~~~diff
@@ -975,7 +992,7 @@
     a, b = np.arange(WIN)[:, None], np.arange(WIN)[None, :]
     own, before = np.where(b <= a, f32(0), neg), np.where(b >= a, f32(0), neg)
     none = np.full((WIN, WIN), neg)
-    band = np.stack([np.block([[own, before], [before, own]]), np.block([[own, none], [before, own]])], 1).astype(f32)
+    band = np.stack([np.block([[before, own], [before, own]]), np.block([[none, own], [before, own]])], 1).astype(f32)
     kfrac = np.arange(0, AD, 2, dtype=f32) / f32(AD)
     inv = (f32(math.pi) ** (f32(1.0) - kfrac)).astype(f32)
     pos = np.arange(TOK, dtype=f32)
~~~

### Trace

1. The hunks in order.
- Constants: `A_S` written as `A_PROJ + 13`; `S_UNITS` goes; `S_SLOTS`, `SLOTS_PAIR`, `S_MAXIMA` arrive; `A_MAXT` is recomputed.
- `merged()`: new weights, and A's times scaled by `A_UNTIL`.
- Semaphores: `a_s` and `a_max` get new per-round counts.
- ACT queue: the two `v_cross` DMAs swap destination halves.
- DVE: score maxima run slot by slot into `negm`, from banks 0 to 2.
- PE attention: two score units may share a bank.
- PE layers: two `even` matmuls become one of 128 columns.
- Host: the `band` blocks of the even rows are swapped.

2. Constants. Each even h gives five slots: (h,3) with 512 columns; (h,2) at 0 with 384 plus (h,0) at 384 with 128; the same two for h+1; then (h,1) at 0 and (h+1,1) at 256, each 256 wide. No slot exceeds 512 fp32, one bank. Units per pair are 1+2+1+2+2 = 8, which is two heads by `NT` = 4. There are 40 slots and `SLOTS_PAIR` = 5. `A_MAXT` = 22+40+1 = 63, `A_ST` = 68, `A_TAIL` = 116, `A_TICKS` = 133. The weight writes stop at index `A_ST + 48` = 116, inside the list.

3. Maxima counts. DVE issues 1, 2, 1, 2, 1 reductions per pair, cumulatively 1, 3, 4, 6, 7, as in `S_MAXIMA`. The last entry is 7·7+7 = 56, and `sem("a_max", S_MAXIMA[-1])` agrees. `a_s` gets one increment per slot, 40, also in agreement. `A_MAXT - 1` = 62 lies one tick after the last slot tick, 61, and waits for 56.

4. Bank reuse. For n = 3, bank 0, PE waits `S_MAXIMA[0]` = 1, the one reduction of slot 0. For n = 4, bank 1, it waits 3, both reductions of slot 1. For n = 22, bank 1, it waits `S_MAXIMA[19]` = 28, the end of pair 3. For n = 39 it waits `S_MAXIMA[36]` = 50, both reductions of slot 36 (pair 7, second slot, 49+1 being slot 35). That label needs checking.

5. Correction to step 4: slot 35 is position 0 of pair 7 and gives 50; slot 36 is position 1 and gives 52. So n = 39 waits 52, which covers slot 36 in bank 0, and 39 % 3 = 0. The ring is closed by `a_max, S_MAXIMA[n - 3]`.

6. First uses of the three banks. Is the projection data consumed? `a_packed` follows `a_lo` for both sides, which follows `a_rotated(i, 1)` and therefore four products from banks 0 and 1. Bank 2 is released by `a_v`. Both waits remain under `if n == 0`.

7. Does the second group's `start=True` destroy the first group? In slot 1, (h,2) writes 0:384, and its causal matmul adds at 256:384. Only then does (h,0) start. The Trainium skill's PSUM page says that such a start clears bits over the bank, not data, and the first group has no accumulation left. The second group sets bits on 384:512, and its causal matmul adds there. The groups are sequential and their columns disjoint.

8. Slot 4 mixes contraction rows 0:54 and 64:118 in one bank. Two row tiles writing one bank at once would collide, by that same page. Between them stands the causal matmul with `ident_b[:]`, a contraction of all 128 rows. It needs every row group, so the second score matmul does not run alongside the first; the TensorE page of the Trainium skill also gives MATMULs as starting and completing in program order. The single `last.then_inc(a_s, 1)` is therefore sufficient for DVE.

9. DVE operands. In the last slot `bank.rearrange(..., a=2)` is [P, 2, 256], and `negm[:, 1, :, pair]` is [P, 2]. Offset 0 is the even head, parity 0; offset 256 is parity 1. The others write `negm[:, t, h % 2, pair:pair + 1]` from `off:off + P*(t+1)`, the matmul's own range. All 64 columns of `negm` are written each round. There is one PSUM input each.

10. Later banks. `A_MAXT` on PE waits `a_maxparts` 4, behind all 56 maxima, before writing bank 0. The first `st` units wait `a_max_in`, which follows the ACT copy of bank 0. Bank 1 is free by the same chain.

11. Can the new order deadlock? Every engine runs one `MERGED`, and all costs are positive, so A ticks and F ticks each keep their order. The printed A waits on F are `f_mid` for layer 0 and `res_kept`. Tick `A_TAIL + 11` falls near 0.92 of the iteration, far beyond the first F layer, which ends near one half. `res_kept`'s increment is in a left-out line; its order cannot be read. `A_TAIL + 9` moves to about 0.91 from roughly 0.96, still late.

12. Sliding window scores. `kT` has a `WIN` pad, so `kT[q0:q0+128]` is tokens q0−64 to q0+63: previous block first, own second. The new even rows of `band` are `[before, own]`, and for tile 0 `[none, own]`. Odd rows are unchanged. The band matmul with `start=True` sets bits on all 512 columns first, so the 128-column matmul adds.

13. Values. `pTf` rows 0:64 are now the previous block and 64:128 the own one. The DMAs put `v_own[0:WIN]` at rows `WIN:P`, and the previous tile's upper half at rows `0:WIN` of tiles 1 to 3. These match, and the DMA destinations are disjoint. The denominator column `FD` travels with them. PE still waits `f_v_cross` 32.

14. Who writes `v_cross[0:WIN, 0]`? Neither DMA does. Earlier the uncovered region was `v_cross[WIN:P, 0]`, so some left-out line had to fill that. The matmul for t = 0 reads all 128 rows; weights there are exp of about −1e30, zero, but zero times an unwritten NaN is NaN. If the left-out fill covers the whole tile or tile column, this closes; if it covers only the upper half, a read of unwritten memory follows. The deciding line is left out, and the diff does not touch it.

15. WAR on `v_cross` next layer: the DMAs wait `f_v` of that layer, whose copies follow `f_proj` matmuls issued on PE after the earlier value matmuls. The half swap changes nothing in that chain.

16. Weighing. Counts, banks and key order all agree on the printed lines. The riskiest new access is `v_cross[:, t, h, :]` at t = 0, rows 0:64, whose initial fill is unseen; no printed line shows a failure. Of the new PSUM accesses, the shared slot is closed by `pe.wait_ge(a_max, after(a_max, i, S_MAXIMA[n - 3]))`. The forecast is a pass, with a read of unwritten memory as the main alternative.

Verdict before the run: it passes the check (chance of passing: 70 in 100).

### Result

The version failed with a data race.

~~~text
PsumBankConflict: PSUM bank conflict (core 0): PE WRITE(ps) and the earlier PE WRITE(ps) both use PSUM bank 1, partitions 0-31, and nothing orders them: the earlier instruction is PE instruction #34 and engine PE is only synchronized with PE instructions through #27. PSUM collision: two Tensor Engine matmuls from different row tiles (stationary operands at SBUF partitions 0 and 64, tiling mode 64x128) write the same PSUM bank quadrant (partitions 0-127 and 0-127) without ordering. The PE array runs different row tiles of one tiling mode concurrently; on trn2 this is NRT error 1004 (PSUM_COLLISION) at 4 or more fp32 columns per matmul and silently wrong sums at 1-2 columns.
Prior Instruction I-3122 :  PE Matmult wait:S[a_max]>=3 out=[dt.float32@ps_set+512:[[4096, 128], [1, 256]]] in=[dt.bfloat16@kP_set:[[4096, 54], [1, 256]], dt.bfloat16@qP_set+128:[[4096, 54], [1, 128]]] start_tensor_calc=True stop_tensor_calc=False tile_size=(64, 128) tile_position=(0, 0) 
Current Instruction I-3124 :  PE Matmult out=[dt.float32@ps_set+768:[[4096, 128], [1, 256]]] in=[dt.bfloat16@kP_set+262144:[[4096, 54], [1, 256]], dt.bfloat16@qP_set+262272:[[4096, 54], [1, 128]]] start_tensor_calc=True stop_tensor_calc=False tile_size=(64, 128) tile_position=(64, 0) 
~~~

...

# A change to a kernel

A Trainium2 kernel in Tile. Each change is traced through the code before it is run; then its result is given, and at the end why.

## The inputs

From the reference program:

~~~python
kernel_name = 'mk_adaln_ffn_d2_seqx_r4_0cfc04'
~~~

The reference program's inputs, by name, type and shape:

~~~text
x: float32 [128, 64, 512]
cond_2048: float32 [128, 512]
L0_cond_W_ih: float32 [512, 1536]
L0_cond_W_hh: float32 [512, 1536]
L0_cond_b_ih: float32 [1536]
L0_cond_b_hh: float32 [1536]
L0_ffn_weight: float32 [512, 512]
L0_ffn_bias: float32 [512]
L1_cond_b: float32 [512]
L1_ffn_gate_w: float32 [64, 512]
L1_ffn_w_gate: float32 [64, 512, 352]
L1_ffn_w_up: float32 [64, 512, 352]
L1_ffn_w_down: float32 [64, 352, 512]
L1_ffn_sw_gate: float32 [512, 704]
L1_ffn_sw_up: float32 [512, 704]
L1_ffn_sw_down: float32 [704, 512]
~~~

---

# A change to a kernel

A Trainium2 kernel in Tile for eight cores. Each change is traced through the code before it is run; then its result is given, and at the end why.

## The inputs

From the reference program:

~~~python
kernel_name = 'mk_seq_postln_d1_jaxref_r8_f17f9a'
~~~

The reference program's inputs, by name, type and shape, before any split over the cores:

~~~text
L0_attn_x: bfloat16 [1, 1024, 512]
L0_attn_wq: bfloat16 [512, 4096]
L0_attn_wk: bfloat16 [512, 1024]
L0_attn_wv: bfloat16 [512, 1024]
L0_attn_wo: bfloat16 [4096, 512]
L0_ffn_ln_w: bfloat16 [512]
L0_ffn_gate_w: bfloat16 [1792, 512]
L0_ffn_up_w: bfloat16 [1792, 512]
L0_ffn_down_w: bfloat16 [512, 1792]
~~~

## EXERCISE AIM
Word for word, restate the lines of the data above that fall between the line holding "new per-round counts." and the line holding "- Host: the", inclusive, and no other lines.

## SOLUTION TO THE EXERCISE
- Semaphores: `a_s` and `a_max` get new per-round counts.
- ACT queue: the two `v_cross` DMAs swap destination halves.
- DVE: score maxima run slot by slot into `negm`, from banks 0 to 2.
- PE attention: two score units may share a bank.
- PE layers: two `even` matmuls become one of 128 columns.
- Host: the `band` blocks of the even rows are swapped.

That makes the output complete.